JT informed me that he didn't figure out this one, but merely brute-forced the last key out of the vigenere after getting the rest. I recognized this possibility, and this is why I multiply-encoded the treasure with all the separate keys - this way you have a chance if you get stuck on one puzzle, can still figure it out if you have multiple possibilities for one of the answers, such as the crossword, etc. I had planned to release additional clues to this one if the thing went on longer, but it didn't.
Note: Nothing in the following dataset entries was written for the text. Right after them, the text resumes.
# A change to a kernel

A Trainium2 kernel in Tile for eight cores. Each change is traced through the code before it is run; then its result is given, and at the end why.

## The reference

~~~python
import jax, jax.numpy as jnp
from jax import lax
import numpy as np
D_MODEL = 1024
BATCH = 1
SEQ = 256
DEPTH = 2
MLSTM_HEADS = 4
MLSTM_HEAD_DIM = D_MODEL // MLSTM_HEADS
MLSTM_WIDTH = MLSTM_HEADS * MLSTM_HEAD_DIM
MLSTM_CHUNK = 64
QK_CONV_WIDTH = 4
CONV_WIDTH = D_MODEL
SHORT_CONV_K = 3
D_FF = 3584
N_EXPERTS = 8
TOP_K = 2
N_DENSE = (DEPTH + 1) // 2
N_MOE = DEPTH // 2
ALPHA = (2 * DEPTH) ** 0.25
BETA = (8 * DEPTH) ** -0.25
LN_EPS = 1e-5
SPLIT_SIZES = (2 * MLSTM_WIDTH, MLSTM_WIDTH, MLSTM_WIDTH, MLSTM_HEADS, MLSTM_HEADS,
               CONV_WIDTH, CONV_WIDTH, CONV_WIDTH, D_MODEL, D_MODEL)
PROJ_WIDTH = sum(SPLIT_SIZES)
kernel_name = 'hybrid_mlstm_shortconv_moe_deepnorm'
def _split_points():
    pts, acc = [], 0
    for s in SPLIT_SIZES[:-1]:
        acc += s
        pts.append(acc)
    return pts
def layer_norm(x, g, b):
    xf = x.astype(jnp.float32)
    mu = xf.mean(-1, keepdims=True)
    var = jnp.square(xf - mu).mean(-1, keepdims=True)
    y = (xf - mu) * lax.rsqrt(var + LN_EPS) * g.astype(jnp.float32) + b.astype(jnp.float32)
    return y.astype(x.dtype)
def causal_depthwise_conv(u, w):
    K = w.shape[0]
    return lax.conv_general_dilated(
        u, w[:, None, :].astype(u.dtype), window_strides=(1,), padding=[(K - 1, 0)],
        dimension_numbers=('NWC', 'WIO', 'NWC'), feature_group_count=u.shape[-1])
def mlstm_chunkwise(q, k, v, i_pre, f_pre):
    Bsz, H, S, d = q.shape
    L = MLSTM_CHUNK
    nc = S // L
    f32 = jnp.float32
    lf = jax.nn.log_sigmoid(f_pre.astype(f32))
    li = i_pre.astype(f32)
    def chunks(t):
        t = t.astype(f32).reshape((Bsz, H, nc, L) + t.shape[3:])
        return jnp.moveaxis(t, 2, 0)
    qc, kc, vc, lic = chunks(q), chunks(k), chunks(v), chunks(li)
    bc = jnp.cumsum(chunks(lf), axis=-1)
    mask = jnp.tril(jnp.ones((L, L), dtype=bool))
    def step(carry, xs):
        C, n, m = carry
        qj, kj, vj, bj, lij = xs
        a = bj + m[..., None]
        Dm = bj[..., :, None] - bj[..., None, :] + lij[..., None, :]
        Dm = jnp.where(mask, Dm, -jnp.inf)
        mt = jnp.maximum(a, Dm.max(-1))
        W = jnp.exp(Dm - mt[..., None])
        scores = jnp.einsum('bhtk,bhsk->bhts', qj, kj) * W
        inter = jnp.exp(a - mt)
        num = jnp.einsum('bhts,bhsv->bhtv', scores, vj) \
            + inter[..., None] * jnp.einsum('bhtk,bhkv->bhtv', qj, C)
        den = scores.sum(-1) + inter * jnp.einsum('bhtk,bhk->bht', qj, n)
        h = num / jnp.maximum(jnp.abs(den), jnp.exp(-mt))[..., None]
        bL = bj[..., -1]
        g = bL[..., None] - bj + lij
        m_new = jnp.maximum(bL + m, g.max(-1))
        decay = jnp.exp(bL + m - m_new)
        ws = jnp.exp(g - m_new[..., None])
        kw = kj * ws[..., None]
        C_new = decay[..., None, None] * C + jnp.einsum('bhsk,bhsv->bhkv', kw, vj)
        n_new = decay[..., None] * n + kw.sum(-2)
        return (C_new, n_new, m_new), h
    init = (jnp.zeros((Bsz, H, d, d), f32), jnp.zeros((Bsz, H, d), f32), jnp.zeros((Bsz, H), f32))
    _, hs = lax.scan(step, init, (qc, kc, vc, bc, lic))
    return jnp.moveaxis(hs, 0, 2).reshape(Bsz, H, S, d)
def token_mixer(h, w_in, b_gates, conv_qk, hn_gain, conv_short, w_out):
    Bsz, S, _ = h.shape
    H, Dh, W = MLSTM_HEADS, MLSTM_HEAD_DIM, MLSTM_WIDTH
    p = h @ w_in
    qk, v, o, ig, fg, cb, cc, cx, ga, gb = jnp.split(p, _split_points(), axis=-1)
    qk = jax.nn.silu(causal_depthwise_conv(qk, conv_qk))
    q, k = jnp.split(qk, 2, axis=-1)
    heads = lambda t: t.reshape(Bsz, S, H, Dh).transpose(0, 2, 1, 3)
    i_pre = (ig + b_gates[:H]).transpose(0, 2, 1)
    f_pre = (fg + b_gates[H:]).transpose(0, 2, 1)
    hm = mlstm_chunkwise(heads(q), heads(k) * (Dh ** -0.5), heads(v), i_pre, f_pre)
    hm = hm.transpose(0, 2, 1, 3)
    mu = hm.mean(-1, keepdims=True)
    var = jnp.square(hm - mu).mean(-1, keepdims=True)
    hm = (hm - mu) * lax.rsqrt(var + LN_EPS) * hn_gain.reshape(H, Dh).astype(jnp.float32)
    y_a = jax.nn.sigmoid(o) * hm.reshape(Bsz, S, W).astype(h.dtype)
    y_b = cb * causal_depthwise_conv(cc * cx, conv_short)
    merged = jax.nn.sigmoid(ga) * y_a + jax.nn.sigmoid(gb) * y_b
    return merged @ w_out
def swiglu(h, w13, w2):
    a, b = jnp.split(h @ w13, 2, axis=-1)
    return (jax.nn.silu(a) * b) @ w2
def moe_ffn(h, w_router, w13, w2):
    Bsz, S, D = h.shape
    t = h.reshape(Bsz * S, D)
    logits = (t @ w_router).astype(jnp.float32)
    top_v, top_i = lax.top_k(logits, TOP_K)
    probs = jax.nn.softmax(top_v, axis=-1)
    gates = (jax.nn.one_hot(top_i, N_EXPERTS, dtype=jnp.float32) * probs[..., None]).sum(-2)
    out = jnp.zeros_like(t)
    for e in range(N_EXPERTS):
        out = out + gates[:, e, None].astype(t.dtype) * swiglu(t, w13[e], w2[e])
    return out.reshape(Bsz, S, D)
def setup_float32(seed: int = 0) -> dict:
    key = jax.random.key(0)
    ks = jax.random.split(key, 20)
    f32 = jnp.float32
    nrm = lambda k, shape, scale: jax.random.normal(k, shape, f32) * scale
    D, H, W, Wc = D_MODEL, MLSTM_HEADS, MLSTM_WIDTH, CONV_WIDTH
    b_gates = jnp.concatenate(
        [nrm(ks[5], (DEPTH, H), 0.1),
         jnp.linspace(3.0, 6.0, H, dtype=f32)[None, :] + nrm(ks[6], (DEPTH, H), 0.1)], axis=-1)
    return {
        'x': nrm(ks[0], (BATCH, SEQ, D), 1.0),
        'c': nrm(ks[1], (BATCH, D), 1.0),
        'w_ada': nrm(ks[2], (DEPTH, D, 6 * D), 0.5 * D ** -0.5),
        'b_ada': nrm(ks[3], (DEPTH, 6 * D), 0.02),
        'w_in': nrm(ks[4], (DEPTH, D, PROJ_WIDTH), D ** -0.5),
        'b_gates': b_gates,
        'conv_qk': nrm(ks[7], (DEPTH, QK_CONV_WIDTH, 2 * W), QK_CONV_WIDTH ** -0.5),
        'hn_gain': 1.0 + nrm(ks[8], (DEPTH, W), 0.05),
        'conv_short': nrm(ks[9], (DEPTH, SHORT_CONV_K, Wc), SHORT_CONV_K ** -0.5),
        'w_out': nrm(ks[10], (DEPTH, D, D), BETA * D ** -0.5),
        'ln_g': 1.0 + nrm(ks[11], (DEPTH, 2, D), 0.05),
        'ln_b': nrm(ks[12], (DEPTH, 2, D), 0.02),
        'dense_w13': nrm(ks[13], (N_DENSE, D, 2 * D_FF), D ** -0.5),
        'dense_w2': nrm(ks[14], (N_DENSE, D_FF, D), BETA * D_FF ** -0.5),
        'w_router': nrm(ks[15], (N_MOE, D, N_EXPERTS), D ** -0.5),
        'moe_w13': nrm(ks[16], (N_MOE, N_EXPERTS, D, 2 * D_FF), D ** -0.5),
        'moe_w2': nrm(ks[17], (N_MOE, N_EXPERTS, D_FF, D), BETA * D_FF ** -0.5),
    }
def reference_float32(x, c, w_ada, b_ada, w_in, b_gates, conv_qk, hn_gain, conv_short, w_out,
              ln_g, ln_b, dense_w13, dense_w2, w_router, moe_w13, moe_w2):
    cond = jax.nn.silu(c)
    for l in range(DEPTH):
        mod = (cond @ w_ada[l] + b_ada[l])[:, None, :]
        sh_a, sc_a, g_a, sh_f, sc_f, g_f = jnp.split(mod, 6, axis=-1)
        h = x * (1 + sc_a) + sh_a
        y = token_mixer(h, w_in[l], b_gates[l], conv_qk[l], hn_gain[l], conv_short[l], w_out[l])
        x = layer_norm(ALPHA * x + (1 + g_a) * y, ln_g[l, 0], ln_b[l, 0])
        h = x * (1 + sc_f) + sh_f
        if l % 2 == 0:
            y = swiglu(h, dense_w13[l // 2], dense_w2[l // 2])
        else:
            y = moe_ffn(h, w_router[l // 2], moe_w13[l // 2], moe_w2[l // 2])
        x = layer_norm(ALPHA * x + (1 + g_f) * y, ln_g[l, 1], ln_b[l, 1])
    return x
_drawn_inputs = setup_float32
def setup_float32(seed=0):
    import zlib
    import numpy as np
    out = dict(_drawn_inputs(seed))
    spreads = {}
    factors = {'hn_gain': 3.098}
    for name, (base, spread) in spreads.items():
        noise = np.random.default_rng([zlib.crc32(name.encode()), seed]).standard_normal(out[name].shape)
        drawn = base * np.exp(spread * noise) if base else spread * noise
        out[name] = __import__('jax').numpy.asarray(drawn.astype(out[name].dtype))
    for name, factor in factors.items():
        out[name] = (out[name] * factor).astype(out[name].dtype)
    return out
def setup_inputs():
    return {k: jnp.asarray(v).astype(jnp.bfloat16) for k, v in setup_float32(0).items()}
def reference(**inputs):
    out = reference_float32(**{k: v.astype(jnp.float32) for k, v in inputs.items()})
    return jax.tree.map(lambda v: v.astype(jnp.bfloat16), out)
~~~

6. This fragment was encoded by a one-off alphabet-shift. The answer to this segment will be sent to you if you play a song on the ASS which has never been played since this treasure was buried, and which contains "James Dean" in its lyrics, and in the message where you play the song, you include a reasonable section of the lyrics including "James Dean". The answer is michaeldamian. He was chosen because he somehow has been credited for David Essex's "Rock On" on the lyrics server. Perhaps he did record a version.

So, the keys are: five, harfuifoujltlmnweyhf, mdt, mln, dead, michaeldamian.

The decoded vigenere-cipher says:

The next segment may be found at http colon slash slash www dot geocities dot com slash Times Square slash Arena slash two five two five slash vtpic dot jpg. Replace each colon, slash, dot, two, and five with the appropriate symbols, and remove all spaces, to get the address of the next segment. If you have trouble retrieving this file, ask and I will mail it to you direct. Turn off any feature that tries to automatically run attachments.

So, download vtpic.jpg

If you view this as a picture, it seems to contain a little bit of a picture which is then corrupted; it is possible that some software may not handle the file correctly. It was originally a picture from my C-project rendering program, showing the map of Acka as it once was, in a perspective view; only the tops of the towers of Vulcan Headquarters can still be seen.

If you examine the file in a text or binary editor, you will notice the reason why it is broken. In the middle of the file, part of it has been overwritten by a text file. The "turn off features that automatically run attachments" was meant to be a mild hint that the file was not all it was cooked up to be, and to try to prevent crashing people's computers. :-)

The text file contains Viruses-style moves, with "GEN" appearing occasionally. If you start with a blank grid, and apply those moves, doing a life-generation at each GEN, you end up with all stable, recognized forms after the last generation (though a few are blinkers, beacons, or gliders). These shapes are arranged in neat rows, and they spell out a cryptogram, one word per row of shapes. The cryptogram decodes as the first sentence shown in the map below.

The key to the cryptogram is:

A: 3-ship
B: boat
C: 4-ship
D: tub
E: barge
F: 5-boat
G: glider
H: 4-boat
I: blinker
K: beehive
L: 3-boat
M: beacon
N: 5-barge
O: block
P: pond
R: fishhook
S: ship
T: 4-barge
U: loaf
W: pre-block on pre-block (two L-trominoes aligned so that they cannot fill)


The actual map is:


Ask Phoebe about the magickal land of Ckanth and post her wisdom regarding it. A player who does so will find the treasure. It is not necessary to solve all the puzzles to find the treasure, but doing so will certainly help! It *does* require that it is done in a real Phoebe's wisdom post by a player who has found her matchbox, though.